Excerpted data:
+++
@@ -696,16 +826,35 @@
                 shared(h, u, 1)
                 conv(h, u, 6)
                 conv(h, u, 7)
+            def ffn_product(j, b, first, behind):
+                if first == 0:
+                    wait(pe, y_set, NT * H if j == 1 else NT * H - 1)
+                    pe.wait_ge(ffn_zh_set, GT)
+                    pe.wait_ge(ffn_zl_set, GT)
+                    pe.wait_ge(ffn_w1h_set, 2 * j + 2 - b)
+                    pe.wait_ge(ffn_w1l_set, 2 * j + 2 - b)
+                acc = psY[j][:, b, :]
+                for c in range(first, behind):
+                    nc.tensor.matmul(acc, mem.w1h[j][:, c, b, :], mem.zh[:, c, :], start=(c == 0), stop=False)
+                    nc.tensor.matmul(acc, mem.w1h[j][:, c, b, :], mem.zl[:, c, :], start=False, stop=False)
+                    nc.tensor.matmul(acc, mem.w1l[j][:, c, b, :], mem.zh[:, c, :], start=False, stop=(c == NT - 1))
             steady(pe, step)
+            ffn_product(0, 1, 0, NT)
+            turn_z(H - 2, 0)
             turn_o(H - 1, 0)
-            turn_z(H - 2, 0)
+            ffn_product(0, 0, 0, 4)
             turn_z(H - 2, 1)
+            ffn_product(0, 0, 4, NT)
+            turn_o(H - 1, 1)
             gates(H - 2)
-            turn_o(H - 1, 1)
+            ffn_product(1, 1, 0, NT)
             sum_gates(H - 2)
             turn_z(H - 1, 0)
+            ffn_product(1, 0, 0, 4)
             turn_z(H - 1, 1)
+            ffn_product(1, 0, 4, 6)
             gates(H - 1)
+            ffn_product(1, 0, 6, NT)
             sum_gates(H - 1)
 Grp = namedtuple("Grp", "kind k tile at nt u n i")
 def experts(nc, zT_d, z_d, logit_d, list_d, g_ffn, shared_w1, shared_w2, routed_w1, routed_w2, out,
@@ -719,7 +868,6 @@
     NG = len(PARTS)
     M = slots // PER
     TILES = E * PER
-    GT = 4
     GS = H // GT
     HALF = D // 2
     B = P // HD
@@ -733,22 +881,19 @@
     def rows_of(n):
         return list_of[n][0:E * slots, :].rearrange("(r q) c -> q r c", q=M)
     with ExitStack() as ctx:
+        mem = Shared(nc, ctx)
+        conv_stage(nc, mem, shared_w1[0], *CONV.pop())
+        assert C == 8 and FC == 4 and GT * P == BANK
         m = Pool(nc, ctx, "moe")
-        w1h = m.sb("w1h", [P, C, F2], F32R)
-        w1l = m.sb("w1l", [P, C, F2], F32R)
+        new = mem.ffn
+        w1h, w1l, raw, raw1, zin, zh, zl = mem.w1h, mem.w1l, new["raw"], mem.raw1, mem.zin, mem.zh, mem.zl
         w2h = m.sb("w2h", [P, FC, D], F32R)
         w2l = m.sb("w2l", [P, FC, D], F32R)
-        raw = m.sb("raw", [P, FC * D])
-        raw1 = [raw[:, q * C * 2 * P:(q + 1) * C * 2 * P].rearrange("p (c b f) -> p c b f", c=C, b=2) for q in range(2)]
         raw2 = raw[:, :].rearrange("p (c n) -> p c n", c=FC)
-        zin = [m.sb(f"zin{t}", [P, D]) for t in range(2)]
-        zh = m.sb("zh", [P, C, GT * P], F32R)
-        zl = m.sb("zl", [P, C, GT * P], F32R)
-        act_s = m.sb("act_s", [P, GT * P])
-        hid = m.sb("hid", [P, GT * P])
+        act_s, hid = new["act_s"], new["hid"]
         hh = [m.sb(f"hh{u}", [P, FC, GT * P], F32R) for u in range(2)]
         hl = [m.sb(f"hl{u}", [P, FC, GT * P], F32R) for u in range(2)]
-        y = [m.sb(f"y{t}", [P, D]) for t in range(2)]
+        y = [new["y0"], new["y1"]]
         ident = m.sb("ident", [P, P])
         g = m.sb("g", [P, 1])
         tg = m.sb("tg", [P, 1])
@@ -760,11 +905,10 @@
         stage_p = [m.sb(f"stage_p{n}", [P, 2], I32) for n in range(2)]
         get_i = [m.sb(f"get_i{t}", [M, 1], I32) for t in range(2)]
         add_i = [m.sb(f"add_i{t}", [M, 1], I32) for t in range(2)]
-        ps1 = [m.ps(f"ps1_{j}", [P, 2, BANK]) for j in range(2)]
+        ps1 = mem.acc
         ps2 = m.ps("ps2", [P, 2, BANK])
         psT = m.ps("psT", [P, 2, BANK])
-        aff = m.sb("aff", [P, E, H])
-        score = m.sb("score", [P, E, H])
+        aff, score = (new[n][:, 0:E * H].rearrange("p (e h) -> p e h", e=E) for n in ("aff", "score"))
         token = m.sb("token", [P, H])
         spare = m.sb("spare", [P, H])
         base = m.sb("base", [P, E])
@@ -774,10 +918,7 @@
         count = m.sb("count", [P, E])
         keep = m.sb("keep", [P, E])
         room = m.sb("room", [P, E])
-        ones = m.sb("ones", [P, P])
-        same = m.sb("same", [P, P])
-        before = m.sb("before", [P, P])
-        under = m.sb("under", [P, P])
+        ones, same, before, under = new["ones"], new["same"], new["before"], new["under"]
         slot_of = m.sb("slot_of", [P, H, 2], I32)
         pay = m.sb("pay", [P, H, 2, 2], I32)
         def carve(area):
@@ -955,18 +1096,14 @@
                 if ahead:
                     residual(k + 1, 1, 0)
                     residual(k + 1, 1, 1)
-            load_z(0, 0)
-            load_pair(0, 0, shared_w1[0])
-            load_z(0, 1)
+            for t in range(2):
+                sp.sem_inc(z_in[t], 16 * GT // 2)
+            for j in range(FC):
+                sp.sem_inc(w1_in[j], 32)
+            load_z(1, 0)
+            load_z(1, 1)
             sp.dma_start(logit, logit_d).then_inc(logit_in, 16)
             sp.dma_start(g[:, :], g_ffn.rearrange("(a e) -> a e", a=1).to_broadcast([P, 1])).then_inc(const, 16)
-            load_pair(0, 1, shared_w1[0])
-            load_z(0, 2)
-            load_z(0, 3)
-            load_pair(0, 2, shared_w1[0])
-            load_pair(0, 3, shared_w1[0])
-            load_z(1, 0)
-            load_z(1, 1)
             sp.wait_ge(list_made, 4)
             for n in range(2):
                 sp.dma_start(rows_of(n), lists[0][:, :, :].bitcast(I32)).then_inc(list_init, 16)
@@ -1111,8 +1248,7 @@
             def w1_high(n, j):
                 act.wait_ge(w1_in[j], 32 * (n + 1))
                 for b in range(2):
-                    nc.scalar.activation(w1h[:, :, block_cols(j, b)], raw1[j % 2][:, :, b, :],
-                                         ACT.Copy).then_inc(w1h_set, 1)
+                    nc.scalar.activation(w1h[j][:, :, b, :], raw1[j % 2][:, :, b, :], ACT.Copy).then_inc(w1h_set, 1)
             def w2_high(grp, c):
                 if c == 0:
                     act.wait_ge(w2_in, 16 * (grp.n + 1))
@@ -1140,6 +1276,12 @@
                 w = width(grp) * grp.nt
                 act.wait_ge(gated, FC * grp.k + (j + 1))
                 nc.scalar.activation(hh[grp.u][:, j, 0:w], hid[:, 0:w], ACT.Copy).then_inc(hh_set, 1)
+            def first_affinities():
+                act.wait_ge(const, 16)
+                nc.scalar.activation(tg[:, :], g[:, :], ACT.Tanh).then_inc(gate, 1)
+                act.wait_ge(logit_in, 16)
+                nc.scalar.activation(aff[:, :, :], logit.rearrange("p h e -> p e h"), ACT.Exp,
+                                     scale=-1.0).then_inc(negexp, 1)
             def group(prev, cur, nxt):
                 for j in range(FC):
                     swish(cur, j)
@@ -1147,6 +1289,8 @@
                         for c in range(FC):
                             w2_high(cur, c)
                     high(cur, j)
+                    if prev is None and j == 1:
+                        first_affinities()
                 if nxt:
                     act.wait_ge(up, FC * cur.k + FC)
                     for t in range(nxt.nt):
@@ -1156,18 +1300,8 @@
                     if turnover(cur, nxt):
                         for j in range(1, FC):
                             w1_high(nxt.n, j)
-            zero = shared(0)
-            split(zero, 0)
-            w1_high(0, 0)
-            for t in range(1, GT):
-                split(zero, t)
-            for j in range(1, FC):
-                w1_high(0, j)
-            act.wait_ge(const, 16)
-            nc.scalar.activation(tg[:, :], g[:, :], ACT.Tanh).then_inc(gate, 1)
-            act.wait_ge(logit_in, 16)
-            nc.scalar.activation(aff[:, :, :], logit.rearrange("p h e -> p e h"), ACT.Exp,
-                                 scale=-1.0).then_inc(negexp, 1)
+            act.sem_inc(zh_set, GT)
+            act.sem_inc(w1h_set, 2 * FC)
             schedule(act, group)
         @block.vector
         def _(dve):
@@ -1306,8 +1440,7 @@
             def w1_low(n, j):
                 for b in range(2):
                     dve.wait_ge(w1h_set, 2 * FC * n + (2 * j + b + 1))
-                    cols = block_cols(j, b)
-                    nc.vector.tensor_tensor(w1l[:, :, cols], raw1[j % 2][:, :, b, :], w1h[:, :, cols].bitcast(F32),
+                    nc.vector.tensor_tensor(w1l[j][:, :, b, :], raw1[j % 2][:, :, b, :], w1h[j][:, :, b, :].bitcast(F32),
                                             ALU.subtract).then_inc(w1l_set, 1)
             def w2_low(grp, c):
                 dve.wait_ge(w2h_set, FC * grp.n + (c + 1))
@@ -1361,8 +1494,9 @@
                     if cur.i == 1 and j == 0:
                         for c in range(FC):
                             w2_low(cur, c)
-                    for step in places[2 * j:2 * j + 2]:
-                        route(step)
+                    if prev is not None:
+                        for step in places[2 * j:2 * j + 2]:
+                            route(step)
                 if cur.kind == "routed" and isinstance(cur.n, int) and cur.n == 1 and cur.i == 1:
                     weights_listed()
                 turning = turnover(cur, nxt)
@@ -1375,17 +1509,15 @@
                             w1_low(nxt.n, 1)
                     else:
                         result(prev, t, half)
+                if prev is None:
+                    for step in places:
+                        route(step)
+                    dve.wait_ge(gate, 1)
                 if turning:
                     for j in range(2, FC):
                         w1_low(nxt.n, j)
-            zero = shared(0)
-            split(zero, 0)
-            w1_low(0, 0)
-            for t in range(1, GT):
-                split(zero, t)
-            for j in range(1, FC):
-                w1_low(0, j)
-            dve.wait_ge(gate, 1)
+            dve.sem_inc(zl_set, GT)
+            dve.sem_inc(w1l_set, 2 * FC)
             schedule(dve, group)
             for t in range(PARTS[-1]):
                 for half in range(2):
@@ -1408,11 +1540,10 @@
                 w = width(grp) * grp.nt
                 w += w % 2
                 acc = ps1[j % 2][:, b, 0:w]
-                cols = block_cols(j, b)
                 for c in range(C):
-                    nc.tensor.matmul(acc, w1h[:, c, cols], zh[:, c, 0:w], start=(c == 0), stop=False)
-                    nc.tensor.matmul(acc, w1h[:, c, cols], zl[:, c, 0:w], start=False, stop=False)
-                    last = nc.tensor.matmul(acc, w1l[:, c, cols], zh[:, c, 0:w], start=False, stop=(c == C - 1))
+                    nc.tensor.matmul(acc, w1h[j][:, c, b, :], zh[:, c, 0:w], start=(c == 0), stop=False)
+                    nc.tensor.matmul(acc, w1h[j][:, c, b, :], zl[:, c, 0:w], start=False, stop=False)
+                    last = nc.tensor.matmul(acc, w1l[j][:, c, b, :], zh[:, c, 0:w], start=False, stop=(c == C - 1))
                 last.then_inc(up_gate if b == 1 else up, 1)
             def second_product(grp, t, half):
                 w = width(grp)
+++
Task item: Looking at the entries above, determine how many lines contain the word "const" and state only that number.

Exercise result: 3